Are you thinking of the "canonically equivalent" characters, eg. that 006F (o) and 0308 (̈) are to be considered the same as 00F6 (ö)? As far as I know it is still not equally well implemented in different pieces of systems and software. So it is possibly very complex to support anything that python itself doesn't support. The ö-example and some others I tried work with your script as is. As long as these basic things work, I wouldn't worry more about it for now.

Of course another problem is the curious case of two different code points with the same graphical representation (there are some examples, and I'm sure you can remind me of them). Those will not match although they look identical to the reader.

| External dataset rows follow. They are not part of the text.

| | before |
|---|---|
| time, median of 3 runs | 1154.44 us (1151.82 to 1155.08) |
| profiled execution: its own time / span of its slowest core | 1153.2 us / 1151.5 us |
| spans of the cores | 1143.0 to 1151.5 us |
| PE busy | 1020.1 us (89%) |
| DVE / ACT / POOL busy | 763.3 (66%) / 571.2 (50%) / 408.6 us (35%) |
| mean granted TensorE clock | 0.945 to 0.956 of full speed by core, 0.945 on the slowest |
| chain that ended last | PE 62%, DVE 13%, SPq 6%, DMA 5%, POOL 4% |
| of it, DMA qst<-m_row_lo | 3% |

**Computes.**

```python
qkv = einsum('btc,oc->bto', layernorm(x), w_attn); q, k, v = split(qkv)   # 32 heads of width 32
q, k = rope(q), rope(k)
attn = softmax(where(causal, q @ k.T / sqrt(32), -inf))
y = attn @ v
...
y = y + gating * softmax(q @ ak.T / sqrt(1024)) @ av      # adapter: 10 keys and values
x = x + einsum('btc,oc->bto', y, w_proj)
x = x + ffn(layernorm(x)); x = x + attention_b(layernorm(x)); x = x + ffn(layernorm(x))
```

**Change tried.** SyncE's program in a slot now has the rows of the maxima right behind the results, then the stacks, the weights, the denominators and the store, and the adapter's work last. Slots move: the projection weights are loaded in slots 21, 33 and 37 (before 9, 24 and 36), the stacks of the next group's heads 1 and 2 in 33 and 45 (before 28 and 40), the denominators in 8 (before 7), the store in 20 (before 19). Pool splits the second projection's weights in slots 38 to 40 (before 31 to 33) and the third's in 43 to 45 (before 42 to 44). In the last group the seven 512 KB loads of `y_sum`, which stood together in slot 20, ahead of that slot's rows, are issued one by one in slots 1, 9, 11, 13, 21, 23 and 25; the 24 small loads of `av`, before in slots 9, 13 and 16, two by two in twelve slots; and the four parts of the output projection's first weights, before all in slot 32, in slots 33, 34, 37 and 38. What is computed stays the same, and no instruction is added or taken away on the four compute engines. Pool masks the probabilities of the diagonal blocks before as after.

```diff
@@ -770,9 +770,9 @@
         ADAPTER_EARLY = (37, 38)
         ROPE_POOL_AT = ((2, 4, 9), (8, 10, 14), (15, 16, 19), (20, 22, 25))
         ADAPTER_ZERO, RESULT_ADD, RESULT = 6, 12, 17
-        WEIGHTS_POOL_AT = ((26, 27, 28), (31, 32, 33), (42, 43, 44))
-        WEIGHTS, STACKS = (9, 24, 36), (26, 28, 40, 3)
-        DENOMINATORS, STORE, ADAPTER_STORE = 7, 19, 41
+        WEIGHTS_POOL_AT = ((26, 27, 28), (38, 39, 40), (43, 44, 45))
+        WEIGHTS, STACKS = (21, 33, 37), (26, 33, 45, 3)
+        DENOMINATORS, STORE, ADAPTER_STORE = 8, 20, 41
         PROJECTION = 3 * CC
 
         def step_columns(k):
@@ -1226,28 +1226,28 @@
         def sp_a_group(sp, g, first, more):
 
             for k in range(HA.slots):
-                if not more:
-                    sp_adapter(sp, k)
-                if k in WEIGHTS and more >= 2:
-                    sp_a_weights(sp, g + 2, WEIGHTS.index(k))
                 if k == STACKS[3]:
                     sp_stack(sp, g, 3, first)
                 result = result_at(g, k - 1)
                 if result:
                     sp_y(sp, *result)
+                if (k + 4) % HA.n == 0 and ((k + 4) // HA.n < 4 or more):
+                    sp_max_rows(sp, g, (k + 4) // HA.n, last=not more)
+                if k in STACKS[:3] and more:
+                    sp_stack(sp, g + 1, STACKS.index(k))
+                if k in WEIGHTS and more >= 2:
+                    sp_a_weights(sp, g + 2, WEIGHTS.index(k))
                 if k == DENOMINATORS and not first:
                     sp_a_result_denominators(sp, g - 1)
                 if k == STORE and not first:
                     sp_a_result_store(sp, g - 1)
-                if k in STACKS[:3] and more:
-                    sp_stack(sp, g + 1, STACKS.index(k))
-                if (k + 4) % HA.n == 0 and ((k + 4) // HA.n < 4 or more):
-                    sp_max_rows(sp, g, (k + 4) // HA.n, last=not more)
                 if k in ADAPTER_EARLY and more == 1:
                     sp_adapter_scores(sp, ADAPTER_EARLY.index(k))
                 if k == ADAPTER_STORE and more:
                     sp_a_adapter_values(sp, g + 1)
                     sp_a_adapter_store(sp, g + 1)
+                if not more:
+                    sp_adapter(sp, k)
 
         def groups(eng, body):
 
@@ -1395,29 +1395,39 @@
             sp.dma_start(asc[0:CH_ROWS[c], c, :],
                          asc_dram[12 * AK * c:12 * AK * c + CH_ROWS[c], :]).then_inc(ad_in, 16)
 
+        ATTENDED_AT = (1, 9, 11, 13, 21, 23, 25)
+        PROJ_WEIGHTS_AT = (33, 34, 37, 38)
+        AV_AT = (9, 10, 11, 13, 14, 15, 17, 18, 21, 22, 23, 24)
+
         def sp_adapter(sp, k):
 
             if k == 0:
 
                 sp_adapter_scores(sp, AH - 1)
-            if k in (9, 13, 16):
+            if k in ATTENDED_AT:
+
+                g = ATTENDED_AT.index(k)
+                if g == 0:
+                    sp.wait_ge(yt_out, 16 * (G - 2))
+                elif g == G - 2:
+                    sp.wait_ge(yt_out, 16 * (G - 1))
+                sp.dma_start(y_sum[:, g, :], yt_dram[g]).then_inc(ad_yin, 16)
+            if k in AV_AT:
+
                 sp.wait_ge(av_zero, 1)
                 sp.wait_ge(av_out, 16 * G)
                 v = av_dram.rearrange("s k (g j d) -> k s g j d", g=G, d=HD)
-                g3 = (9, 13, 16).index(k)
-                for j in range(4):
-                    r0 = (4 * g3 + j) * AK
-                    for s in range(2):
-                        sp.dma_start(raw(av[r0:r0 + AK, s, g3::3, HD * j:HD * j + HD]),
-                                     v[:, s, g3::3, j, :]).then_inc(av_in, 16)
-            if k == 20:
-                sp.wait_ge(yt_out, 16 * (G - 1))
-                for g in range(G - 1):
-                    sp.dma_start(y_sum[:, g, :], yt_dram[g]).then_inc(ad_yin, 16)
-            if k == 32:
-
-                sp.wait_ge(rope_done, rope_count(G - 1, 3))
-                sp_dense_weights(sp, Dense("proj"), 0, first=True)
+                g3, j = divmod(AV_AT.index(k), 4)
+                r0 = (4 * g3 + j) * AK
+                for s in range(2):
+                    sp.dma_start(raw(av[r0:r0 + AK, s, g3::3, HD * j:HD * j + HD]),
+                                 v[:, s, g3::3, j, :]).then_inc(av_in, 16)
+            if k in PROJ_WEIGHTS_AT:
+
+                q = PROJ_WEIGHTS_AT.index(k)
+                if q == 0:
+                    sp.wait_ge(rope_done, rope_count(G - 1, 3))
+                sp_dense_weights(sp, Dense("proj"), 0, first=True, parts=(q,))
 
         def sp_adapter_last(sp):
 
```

I'd definitely suggest no to go into this. For one, it is a mess: There are deprecated characters, whole character ranges that have been split up (most prominently Coptic that used to be a subset of Greek, but is completely on its own now) and, as you mention, characters that look the same but have different codepoints (you could start with many Cyrillic letters looking precisely like Latin ones and go on to get completely lost in the mathematical ranges…). Mixing different codepoints to print something you consider to be the same letter is bad practice anyway, so I wouldn't go further than to perhaps mention in the readme that the script expects character-codepoints to be consistent.

stenskjaer commented 6 years ago

Okay, so this is very useful. I am improving the punctuation tokenization now to include more characters. I will describe that in #24 when I'm done.

About the composing characters (which I mistook the punctuation as): All composing characters such as the suggested 006F (o) and 0308 (̈) = 00F6 (ö) are normalized to the single character glyphs (00F6 here) before processing so that sholdn't be a problem.

I am adding a note on this in the readme, as that actually is a change in the file that can be very hard to perceive.